Exercise requirements: The whole listing must be returned exactly, with no line missing.

Data supplied:

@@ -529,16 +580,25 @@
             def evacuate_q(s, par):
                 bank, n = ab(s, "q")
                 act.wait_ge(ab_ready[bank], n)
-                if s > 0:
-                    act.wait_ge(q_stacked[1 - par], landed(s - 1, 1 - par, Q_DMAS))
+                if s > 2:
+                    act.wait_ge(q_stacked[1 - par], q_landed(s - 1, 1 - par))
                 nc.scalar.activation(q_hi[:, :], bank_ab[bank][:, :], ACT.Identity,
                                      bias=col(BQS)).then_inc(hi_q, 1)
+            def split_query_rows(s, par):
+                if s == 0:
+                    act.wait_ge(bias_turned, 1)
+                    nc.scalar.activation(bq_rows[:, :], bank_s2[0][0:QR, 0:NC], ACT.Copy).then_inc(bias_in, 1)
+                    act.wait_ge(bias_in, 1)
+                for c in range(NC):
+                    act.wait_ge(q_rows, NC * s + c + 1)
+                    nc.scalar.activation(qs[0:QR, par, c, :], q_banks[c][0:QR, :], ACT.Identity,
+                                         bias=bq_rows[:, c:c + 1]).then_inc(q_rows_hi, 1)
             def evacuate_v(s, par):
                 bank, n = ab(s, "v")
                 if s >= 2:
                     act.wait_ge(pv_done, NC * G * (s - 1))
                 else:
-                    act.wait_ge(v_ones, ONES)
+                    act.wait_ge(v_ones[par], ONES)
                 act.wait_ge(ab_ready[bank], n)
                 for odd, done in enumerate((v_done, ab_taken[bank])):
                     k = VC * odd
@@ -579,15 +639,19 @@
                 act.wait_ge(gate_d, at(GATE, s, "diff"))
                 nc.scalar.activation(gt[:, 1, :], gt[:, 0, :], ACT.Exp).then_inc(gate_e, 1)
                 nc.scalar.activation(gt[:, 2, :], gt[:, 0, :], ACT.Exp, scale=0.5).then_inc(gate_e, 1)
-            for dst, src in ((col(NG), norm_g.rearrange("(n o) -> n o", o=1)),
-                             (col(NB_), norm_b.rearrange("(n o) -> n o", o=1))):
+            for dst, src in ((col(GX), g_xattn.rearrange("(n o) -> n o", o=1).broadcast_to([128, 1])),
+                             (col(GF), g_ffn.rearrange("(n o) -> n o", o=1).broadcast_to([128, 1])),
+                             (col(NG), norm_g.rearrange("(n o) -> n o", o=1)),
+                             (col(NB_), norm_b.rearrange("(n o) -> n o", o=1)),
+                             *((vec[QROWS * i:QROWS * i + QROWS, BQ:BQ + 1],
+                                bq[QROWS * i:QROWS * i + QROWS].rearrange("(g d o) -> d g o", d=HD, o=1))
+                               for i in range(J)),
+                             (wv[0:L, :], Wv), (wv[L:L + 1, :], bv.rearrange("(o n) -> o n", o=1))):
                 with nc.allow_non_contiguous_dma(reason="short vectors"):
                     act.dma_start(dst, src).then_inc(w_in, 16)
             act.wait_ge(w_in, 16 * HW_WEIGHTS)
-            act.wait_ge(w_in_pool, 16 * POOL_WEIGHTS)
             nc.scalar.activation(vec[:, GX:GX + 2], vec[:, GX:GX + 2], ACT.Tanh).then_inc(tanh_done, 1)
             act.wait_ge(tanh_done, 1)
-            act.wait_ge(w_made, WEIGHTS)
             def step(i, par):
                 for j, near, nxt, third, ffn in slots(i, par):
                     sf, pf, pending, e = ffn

Response for this exercise:
@@ -529,16 +580,25 @@
             def evacuate_q(s, par):
                 bank, n = ab(s, "q")
                 act.wait_ge(ab_ready[bank], n)
-                if s > 0:
-                    act.wait_ge(q_stacked[1 - par], landed(s - 1, 1 - par, Q_DMAS))
+                if s > 2:
+                    act.wait_ge(q_stacked[1 - par], q_landed(s - 1, 1 - par))
                 nc.scalar.activation(q_hi[:, :], bank_ab[bank][:, :], ACT.Identity,
                                      bias=col(BQS)).then_inc(hi_q, 1)
+            def split_query_rows(s, par):
+                if s == 0:
+                    act.wait_ge(bias_turned, 1)
+                    nc.scalar.activation(bq_rows[:, :], bank_s2[0][0:QR, 0:NC], ACT.Copy).then_inc(bias_in, 1)
+                    act.wait_ge(bias_in, 1)
+                for c in range(NC):
+                    act.wait_ge(q_rows, NC * s + c + 1)
+                    nc.scalar.activation(qs[0:QR, par, c, :], q_banks[c][0:QR, :], ACT.Identity,
+                                         bias=bq_rows[:, c:c + 1]).then_inc(q_rows_hi, 1)
             def evacuate_v(s, par):
                 bank, n = ab(s, "v")
                 if s >= 2:
                     act.wait_ge(pv_done, NC * G * (s - 1))
                 else:
-                    act.wait_ge(v_ones, ONES)
+                    act.wait_ge(v_ones[par], ONES)
                 act.wait_ge(ab_ready[bank], n)
                 for odd, done in enumerate((v_done, ab_taken[bank])):
                     k = VC * odd
@@ -579,15 +639,19 @@
                 act.wait_ge(gate_d, at(GATE, s, "diff"))
                 nc.scalar.activation(gt[:, 1, :], gt[:, 0, :], ACT.Exp).then_inc(gate_e, 1)
                 nc.scalar.activation(gt[:, 2, :], gt[:, 0, :], ACT.Exp, scale=0.5).then_inc(gate_e, 1)
-            for dst, src in ((col(NG), norm_g.rearrange("(n o) -> n o", o=1)),
-                             (col(NB_), norm_b.rearrange("(n o) -> n o", o=1))):
+            for dst, src in ((col(GX), g_xattn.rearrange("(n o) -> n o", o=1).broadcast_to([128, 1])),
+                             (col(GF), g_ffn.rearrange("(n o) -> n o", o=1).broadcast_to([128, 1])),
+                             (col(NG), norm_g.rearrange("(n o) -> n o", o=1)),
+                             (col(NB_), norm_b.rearrange("(n o) -> n o", o=1)),
+                             *((vec[QROWS * i:QROWS * i + QROWS, BQ:BQ + 1],
+                                bq[QROWS * i:QROWS * i + QROWS].rearrange("(g d o) -> d g o", d=HD, o=1))
+                               for i in range(J)),
+                             (wv[0:L, :], Wv), (wv[L:L + 1, :], bv.rearrange("(o n) -> o n", o=1))):
                 with nc.allow_non_contiguous_dma(reason="short vectors"):
                     act.dma_start(dst, src).then_inc(w_in, 16)
             act.wait_ge(w_in, 16 * HW_WEIGHTS)
-            act.wait_ge(w_in_pool, 16 * POOL_WEIGHTS)
             nc.scalar.activation(vec[:, GX:GX + 2], vec[:, GX:GX + 2], ACT.Tanh).then_inc(tanh_done, 1)
             act.wait_ge(tanh_done, 1)
-            act.wait_ge(w_made, WEIGHTS)
             def step(i, par):
                 for j, near, nxt, third, ffn in slots(i, par):
                     sf, pf, pending, e = ffn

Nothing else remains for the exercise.